They are easier to run with less corporate formalities. This is important for a small operator. If you fail to follow appropriate formalities your LLC or other entity can be "Pierced" meaning a court rules it basically doesn't exist. There goes you liability protection. Less formalities to follow, like annual meeting, means less chance you miss something and your corporate Veil is pierced.

C Corporations are a terrible way to hold property from a taxation viewpoint. Some of this may have changed with the new tax law. One example I believe is you can't do a 1031 tax fee exchange in a C Corp.  I will let others  more knowledgeable speak to the specifics. (See Correction from Dave Foster below)

Now I will add some additional points;

Taxation and liability are separate issue and what affect one may not affect the other. Do not go to a CPA for legal advice or an attorney for tax advice. This is a common mistake for people new to business.

Liability

Like @Ned J. said an LLC offers less liability protection than many people believe. One issue is what Ned (the other Ned, he must be a smart guy) speaks to is their owners don't run the company properly. It is not that an LLC is inherently weak regarding asset protection but more a matter of careless operation allows them to be pierced.

Some specifics would be: not being properly capitalized, no or inadequate insurance, owner signing name to documents without specifying that they are signing as an officer of the company, not having a separate bank account, not having proper books, not having a separate address or phone number. Most of these things by them self will not cause an entity to be pierced. Each case will be looked at separately.  Co-mingling funds or not signing documents are an exception. They alone could cause you to lose your liability protection. 

You are always responsible for your own actions. 

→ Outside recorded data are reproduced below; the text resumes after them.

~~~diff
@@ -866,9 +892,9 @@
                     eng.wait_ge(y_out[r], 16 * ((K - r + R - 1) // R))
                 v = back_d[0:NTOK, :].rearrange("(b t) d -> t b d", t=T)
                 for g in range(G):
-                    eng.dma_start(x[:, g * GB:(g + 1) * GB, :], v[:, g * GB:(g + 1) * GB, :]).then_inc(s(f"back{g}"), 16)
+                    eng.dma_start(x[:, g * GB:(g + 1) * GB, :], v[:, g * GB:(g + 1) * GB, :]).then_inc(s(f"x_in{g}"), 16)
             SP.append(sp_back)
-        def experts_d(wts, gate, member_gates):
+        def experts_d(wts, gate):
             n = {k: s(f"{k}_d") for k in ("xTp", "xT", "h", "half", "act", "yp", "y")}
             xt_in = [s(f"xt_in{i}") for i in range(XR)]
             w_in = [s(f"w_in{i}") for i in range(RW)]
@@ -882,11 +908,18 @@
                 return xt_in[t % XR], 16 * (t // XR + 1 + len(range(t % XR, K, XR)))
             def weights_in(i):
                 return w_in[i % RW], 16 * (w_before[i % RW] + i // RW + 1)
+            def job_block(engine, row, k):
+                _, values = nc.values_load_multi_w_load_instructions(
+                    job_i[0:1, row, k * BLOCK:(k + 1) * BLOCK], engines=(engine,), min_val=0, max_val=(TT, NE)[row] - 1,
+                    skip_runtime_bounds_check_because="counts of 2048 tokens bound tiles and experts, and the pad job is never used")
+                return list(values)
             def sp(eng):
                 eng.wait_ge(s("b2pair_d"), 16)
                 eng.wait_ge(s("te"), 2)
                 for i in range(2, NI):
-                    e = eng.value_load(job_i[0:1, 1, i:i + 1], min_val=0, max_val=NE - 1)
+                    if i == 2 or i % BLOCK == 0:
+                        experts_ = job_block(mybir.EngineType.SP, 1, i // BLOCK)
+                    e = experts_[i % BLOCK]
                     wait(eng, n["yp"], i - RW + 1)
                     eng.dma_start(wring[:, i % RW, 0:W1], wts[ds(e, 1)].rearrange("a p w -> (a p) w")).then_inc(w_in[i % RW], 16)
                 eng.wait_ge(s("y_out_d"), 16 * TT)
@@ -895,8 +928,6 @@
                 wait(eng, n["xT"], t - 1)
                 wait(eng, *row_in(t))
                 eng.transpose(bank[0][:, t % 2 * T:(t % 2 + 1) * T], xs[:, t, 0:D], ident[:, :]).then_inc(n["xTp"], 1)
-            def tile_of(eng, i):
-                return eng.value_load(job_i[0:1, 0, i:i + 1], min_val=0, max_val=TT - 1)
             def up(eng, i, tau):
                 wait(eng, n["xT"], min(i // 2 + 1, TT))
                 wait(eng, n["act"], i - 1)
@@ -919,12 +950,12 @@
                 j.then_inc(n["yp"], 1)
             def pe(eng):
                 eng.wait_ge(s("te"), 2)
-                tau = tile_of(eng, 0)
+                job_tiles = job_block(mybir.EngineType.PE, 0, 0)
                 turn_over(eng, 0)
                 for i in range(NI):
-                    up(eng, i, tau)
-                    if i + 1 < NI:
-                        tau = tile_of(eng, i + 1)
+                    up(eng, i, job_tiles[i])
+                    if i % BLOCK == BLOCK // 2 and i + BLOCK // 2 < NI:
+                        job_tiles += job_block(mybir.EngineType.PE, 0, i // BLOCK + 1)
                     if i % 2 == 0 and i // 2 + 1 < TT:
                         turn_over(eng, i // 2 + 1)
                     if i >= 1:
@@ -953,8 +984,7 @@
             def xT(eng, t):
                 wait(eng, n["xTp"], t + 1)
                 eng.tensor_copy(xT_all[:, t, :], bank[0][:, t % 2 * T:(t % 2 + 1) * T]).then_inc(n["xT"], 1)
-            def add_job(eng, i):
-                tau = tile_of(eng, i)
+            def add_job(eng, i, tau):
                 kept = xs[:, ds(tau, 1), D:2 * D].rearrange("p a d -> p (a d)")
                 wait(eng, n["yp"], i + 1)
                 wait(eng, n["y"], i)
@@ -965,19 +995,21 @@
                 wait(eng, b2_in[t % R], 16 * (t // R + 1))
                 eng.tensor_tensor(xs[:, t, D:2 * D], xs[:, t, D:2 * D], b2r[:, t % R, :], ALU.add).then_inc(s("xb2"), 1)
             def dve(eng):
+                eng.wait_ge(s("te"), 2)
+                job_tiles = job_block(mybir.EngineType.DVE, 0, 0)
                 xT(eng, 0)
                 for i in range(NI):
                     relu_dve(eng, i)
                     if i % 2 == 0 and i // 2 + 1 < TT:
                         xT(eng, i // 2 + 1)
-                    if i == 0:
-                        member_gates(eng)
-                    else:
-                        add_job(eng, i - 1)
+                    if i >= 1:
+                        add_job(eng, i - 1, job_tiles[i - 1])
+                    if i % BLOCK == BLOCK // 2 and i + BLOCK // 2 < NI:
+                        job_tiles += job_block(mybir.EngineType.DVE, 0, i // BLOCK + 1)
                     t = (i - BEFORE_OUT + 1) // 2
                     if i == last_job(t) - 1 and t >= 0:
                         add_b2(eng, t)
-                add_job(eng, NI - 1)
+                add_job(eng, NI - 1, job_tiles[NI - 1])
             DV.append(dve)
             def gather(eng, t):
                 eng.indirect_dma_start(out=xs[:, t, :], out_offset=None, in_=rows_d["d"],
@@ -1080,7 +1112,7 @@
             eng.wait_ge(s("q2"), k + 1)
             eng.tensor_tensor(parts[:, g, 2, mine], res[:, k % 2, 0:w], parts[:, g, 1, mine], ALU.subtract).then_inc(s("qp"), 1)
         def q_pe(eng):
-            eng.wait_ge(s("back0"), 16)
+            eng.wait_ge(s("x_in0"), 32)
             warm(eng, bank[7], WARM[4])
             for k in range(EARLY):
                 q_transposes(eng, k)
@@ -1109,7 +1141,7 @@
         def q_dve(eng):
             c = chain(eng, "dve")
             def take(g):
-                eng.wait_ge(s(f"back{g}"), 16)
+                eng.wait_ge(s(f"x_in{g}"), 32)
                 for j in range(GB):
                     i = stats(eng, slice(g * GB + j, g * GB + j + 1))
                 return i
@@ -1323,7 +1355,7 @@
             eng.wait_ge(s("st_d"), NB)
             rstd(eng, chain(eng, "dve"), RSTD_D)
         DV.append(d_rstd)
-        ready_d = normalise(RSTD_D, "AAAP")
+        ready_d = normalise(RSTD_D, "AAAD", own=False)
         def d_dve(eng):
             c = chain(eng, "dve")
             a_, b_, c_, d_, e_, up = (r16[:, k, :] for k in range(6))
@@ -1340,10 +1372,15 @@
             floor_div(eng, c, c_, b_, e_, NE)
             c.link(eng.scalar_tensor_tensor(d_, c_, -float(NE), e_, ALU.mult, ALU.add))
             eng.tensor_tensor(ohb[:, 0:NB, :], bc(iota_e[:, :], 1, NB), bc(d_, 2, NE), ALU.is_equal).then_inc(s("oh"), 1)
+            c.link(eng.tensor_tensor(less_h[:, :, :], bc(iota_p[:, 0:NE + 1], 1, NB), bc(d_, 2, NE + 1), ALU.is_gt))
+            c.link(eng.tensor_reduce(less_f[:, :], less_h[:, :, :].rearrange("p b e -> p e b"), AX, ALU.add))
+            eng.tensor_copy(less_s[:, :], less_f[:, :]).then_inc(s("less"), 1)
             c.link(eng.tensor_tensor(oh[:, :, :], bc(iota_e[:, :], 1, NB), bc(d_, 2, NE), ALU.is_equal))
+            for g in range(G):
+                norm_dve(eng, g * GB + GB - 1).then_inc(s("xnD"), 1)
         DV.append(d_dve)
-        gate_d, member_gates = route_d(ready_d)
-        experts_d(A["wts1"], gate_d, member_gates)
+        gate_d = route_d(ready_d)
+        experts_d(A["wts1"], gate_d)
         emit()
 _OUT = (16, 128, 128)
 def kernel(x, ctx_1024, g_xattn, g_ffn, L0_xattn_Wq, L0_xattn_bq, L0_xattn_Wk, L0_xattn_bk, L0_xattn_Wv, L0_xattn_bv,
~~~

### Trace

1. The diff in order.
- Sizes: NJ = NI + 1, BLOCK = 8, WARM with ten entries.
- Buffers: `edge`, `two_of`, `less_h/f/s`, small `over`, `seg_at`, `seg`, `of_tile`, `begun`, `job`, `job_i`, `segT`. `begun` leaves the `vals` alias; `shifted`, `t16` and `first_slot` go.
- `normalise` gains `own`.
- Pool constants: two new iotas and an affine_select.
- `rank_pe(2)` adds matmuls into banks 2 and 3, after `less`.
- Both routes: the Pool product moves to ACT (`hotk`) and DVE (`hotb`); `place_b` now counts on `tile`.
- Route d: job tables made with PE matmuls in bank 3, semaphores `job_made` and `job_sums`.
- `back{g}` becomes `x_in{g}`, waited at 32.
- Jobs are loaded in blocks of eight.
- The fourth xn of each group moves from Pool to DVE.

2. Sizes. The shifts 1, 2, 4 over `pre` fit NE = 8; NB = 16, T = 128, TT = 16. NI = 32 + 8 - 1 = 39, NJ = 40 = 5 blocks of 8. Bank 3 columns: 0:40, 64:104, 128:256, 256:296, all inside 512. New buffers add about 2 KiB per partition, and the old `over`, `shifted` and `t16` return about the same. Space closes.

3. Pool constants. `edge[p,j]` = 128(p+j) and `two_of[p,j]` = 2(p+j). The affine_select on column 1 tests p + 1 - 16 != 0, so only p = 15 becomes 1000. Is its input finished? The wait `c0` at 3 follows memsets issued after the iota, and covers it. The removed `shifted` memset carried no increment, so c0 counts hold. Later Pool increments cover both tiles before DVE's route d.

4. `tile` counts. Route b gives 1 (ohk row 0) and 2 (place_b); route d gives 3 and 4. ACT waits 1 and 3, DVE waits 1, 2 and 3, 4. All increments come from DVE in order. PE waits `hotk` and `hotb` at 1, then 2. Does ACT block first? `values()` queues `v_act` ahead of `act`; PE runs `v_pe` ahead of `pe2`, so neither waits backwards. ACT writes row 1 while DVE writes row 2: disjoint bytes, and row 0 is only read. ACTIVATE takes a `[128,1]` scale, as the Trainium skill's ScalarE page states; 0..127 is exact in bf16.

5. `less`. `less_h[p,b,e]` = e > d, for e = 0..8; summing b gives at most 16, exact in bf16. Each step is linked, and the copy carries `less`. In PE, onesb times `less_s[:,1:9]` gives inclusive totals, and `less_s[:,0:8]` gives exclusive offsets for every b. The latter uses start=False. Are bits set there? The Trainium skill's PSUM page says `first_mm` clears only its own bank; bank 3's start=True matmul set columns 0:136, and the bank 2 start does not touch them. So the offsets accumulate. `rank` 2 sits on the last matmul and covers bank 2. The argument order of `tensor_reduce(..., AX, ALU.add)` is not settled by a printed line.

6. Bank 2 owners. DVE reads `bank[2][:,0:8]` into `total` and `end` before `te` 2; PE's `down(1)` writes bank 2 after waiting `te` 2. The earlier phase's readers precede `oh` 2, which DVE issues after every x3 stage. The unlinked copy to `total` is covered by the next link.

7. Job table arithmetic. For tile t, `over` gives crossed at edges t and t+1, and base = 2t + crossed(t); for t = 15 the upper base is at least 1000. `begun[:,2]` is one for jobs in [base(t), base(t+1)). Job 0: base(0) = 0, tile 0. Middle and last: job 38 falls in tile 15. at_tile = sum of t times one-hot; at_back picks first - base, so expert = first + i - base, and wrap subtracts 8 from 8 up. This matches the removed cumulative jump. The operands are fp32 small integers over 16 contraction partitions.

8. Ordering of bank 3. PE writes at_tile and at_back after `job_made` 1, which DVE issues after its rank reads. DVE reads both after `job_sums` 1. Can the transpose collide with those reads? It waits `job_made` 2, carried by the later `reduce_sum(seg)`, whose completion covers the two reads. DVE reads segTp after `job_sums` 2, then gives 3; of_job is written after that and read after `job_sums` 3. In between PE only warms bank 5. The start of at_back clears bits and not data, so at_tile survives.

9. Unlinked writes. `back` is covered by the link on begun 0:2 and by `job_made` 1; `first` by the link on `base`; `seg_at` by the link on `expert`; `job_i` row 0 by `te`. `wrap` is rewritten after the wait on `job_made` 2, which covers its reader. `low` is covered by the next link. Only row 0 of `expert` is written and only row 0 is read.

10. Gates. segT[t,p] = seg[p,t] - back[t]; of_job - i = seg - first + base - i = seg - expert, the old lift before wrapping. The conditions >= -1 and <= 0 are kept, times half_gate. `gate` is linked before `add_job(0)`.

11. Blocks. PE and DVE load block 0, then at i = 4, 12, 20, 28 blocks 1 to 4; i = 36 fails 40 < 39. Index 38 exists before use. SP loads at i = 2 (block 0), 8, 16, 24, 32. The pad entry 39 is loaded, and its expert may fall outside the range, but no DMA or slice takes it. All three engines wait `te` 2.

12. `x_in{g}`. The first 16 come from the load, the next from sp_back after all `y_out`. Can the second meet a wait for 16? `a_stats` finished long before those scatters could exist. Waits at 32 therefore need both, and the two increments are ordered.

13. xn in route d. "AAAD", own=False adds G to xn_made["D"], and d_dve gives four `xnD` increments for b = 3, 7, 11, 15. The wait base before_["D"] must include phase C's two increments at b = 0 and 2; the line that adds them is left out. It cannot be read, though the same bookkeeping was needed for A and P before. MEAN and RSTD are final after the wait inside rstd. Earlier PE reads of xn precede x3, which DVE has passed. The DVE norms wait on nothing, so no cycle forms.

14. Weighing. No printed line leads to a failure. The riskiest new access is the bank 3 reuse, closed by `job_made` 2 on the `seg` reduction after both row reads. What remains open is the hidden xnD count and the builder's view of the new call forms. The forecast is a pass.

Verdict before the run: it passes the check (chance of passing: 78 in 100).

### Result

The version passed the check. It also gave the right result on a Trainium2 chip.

  • You run over a little old lady while driving  - you are responsible
  • Your employee runs over a little old lady during work - the employee and the company are responsible
  • You run over a  little old lady while driving for a work purpose. - YOU and your company are responsible

So if you are the only member of an LLC they almost everything the company does will be you doing it. No entity is going to give much if any liability protection in that case.

Despite that above, I don't know any attorneys that own property in their own name. They will always put it in an LLC or other entity.

Taxation

Rents are considered passive income and NOT subject to self employment tax (about 14.5%). Flipping is ordinary or earned income and IS subject to self employment tax. 

There is no tax advantage to and LLC. A single member LLC is taxed as if it doesn't exist and the income flows to your personal tax return. A multi member LLC is taxes as a partnership and again your share of the income ultimately flows to your personal return.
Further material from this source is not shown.